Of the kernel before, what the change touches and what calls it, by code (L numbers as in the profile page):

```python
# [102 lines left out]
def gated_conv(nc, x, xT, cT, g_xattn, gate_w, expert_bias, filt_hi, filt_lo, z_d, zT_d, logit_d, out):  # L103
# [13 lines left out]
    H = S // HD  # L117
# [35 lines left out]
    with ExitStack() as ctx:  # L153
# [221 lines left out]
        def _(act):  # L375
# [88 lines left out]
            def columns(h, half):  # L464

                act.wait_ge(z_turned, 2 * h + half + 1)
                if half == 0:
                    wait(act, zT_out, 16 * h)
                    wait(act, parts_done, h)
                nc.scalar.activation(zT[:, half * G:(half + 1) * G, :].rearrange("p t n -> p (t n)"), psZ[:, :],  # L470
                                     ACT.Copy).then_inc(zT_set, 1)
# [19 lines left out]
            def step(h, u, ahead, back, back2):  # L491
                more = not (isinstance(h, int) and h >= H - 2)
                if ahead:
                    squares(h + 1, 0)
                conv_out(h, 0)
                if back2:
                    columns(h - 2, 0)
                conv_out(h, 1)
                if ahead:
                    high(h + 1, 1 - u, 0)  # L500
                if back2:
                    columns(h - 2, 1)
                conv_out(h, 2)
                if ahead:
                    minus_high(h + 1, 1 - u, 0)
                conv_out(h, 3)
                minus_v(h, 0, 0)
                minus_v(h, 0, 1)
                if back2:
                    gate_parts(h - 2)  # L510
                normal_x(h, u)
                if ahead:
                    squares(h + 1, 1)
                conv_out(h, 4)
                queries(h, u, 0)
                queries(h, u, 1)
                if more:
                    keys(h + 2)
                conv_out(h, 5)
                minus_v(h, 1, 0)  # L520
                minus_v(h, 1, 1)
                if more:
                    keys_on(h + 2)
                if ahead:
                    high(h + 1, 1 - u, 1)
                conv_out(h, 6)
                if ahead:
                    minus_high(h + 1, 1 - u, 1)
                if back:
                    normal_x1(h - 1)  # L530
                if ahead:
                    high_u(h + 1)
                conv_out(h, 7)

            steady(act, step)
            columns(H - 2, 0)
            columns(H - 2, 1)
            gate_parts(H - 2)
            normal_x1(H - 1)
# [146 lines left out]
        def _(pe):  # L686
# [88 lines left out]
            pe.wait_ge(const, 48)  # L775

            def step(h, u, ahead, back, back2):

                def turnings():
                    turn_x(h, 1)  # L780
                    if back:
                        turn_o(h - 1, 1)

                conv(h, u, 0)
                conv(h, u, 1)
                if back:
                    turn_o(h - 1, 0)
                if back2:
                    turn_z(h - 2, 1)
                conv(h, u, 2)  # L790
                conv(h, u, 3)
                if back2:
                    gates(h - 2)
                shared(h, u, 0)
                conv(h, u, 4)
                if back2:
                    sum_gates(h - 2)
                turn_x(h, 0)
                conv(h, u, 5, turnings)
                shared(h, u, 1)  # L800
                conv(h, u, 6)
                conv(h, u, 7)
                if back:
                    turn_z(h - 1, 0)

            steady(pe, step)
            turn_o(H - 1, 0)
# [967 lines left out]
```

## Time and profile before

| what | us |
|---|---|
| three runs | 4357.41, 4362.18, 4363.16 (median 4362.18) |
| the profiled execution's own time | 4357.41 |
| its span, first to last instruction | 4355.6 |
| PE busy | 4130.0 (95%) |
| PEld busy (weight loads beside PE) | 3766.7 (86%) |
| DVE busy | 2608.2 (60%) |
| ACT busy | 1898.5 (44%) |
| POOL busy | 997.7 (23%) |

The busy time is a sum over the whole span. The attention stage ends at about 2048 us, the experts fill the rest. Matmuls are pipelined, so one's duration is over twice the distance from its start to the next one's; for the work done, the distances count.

---

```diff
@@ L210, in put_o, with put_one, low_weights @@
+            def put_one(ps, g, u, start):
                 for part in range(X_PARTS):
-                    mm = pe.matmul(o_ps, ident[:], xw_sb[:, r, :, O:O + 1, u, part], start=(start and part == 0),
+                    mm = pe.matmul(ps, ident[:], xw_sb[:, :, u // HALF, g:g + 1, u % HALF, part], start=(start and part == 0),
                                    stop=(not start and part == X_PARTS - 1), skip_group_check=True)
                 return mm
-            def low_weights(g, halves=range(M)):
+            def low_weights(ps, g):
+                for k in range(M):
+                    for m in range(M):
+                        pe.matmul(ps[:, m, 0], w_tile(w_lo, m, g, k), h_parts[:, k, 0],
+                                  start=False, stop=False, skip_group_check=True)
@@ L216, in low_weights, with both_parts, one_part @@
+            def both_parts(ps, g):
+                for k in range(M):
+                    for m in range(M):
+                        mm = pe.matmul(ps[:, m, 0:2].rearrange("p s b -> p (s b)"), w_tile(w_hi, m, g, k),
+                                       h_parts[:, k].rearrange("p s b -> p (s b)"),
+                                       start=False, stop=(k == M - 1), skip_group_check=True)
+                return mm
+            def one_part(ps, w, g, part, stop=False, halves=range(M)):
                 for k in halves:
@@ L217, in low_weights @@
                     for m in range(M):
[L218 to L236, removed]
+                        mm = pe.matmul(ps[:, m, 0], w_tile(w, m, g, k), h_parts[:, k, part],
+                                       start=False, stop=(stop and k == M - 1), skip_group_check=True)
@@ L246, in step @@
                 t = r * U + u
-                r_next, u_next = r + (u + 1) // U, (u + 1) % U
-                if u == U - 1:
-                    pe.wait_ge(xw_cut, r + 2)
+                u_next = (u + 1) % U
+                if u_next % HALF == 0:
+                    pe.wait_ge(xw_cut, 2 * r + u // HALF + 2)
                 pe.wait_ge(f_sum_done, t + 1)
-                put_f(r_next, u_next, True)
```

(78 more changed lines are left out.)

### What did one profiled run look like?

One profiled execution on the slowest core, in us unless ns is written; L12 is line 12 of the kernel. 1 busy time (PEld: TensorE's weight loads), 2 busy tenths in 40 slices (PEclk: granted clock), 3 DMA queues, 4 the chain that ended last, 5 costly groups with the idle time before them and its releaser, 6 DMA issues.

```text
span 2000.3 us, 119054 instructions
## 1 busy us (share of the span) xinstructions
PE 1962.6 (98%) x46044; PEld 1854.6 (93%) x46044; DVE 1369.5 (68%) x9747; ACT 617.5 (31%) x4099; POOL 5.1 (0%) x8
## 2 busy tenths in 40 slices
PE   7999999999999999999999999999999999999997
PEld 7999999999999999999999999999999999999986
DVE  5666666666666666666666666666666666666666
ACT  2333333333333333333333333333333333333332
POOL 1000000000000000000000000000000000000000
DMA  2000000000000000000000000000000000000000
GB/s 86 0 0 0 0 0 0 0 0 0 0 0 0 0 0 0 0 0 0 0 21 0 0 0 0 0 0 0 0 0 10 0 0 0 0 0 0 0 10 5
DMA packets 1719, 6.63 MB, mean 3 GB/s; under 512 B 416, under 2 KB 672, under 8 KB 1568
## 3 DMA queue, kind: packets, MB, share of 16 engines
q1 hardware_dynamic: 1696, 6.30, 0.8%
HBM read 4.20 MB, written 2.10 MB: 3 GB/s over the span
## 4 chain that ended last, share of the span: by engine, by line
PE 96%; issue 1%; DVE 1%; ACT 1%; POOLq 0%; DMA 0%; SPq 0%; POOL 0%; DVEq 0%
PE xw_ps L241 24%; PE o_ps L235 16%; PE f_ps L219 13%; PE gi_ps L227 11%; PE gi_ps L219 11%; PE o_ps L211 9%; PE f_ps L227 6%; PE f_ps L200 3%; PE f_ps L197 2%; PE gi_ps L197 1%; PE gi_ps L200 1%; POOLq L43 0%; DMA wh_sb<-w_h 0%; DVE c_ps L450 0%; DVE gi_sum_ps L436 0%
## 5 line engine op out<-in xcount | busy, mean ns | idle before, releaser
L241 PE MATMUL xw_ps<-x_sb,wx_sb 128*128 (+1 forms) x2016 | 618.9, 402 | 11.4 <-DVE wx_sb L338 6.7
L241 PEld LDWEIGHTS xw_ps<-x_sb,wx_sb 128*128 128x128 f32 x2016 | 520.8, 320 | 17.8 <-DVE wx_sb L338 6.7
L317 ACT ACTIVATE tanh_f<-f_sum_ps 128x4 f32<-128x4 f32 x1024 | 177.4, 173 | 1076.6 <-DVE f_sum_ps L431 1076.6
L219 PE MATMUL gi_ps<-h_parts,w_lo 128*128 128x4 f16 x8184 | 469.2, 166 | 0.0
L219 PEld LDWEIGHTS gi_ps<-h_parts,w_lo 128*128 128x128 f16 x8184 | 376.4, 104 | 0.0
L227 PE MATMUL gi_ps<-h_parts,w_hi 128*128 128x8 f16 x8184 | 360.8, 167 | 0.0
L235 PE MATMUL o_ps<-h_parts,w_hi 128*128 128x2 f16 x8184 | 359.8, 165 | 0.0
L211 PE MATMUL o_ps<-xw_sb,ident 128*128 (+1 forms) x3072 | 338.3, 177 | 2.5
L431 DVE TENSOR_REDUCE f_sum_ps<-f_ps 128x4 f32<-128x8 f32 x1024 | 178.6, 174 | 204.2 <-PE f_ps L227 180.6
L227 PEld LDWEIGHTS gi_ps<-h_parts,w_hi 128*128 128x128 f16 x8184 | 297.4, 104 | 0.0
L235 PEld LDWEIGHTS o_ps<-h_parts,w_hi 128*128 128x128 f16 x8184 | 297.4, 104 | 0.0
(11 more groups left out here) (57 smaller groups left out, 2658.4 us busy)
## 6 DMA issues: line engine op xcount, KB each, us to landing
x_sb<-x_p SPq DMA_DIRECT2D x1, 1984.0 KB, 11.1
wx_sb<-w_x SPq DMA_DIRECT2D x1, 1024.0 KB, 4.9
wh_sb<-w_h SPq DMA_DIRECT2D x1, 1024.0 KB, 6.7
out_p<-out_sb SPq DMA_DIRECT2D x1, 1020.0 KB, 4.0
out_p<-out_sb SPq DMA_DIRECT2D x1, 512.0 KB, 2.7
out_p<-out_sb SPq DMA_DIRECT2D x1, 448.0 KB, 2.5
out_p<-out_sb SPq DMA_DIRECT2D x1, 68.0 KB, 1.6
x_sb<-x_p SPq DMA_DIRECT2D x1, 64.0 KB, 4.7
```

* * *

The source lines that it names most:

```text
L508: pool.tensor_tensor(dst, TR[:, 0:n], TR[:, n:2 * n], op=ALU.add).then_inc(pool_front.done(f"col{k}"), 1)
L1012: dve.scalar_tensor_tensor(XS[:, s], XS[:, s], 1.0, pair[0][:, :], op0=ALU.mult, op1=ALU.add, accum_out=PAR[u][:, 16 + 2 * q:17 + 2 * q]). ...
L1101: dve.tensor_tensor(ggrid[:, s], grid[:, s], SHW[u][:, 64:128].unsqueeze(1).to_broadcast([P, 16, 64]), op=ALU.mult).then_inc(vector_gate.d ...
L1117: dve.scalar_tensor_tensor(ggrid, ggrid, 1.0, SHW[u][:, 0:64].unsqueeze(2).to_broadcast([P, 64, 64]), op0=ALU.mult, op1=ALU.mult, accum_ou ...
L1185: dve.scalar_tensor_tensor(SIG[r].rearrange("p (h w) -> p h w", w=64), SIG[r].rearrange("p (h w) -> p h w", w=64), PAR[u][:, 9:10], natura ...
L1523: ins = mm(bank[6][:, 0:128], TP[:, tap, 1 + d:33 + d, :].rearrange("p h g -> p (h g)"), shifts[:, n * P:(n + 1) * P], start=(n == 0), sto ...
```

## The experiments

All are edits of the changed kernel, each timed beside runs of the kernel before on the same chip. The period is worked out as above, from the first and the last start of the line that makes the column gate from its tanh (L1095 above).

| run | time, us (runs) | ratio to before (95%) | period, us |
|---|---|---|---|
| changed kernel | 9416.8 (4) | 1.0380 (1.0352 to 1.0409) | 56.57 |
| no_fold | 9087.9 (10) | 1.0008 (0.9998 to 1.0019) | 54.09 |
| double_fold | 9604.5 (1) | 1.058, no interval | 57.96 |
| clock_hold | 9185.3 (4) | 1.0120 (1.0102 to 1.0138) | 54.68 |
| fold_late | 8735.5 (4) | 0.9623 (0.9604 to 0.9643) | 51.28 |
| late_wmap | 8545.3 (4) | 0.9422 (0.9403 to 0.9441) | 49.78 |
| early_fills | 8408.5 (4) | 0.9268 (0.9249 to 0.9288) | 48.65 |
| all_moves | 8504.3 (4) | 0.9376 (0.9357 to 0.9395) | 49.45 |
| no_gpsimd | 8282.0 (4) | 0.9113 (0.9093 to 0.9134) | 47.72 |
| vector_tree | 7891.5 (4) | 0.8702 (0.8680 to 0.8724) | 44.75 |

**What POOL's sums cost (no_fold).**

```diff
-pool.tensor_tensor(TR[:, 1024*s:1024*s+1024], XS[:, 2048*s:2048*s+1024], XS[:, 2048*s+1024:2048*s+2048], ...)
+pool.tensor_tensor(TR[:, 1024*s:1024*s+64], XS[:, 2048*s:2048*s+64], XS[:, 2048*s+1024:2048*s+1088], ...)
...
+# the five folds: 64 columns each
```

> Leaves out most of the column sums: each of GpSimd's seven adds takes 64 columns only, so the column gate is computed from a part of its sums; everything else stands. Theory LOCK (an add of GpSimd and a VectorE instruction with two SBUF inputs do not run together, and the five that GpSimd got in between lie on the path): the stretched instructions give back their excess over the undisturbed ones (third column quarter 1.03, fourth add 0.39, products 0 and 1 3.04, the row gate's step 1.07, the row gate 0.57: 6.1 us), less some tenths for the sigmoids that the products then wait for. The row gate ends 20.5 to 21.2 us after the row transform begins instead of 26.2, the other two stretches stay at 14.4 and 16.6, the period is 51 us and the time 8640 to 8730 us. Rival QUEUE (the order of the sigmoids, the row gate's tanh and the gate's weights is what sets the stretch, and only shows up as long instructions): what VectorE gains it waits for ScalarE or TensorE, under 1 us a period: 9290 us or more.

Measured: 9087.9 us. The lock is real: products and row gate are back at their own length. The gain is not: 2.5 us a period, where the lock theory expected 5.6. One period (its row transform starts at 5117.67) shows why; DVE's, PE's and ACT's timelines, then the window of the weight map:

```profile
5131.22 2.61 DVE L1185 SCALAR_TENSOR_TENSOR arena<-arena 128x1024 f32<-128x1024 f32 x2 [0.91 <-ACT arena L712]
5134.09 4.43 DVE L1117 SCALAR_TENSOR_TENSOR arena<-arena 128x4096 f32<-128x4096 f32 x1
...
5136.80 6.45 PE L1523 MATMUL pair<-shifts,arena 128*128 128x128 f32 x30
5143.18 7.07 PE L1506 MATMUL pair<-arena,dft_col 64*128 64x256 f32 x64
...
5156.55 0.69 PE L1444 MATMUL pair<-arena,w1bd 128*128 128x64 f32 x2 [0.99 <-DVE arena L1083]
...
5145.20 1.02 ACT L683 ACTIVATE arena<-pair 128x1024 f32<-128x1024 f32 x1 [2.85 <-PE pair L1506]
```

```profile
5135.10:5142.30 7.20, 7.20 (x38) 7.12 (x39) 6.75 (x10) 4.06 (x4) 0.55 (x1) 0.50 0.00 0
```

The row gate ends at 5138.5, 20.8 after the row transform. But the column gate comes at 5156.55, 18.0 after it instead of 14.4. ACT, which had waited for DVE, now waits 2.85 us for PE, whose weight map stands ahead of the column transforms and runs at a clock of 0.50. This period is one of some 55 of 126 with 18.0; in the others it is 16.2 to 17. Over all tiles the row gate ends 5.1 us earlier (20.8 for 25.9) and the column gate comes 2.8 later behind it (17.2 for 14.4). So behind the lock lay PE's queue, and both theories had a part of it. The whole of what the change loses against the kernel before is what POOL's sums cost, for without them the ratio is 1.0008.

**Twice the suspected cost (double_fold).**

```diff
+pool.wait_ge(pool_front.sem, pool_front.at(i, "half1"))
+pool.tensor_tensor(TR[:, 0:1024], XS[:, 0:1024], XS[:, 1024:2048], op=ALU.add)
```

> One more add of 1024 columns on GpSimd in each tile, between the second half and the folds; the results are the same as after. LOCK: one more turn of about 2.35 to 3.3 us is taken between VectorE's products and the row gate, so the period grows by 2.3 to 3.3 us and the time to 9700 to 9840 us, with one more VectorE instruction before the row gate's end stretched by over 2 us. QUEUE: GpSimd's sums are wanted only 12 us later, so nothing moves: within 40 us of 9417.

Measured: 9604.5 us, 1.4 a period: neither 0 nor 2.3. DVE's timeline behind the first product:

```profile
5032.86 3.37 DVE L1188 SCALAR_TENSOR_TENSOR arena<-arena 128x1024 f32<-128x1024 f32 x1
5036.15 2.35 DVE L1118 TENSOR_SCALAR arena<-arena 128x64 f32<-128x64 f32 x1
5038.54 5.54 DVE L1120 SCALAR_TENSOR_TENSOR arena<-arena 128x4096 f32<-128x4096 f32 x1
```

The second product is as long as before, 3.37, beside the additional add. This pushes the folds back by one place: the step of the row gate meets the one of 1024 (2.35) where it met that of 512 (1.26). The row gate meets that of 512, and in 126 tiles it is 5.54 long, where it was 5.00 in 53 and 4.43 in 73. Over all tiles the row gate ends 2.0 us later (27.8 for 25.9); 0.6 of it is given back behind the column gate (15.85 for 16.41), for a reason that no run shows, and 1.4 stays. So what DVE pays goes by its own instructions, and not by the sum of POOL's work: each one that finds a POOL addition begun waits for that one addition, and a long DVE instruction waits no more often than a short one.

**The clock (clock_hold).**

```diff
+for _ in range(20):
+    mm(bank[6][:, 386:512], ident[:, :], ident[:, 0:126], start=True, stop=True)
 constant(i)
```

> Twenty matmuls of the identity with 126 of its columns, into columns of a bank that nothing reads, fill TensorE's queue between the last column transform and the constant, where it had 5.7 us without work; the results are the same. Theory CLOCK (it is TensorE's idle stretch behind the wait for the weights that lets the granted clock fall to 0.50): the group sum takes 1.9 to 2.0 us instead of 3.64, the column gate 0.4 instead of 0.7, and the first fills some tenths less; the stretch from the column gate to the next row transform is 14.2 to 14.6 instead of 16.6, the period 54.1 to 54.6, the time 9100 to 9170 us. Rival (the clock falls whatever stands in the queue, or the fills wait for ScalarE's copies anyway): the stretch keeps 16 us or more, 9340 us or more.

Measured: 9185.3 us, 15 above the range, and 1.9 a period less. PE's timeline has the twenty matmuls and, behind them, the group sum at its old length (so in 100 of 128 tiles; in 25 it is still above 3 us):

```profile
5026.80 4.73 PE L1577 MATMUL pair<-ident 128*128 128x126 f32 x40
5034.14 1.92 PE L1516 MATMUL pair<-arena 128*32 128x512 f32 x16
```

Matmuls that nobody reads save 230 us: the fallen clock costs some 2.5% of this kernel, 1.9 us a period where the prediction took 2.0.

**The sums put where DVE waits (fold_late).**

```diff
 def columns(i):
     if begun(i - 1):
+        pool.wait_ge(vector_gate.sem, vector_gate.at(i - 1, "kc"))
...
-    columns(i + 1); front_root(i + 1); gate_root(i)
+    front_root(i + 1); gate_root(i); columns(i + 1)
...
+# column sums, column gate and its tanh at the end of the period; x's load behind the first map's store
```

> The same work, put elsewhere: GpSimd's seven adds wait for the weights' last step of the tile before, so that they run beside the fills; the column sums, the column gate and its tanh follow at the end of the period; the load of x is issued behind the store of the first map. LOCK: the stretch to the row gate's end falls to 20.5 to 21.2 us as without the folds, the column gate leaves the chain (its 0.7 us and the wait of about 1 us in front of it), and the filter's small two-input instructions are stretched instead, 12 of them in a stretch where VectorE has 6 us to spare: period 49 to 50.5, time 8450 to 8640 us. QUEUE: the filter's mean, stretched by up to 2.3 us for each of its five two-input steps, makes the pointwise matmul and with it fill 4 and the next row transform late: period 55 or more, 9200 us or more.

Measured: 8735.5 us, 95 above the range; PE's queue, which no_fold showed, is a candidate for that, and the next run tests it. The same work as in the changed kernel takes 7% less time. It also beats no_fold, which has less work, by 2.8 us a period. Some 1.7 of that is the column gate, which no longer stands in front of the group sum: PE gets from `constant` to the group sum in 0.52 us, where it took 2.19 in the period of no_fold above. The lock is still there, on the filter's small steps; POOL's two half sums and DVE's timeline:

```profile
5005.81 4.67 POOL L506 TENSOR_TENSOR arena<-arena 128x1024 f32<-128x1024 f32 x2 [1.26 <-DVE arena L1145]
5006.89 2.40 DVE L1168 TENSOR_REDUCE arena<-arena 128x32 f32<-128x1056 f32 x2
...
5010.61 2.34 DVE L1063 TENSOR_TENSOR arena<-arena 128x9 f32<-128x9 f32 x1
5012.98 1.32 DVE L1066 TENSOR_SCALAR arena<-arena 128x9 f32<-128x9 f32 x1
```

What the task requires >>
Scan the data above for the string "begun" and copy each line where it appears.

Task result >>
The second product is as long as before, 3.37, beside the additional add. This pushes the folds back by one place: the step of the row gate meets the one of 1024 (2.35) where it met that of 512 (1.26). The row gate meets that of 512, and in 126 tiles it is 5.54 long, where it was 5.00 in 53 and 4.43 in 73. Over all tiles the row gate ends 2.0 us later (27.8 for 25.9); 0.6 of it is given back behind the column gate (15.85 for 16.41), for a reason that no run shows, and 1.4 stays. So what DVE pays goes by its own instructions, and not by the sum of POOL's work: each one that finds a POOL addition begun waits for that one addition, and a long DVE instruction waits no more often than a short one.
     if begun(i - 1):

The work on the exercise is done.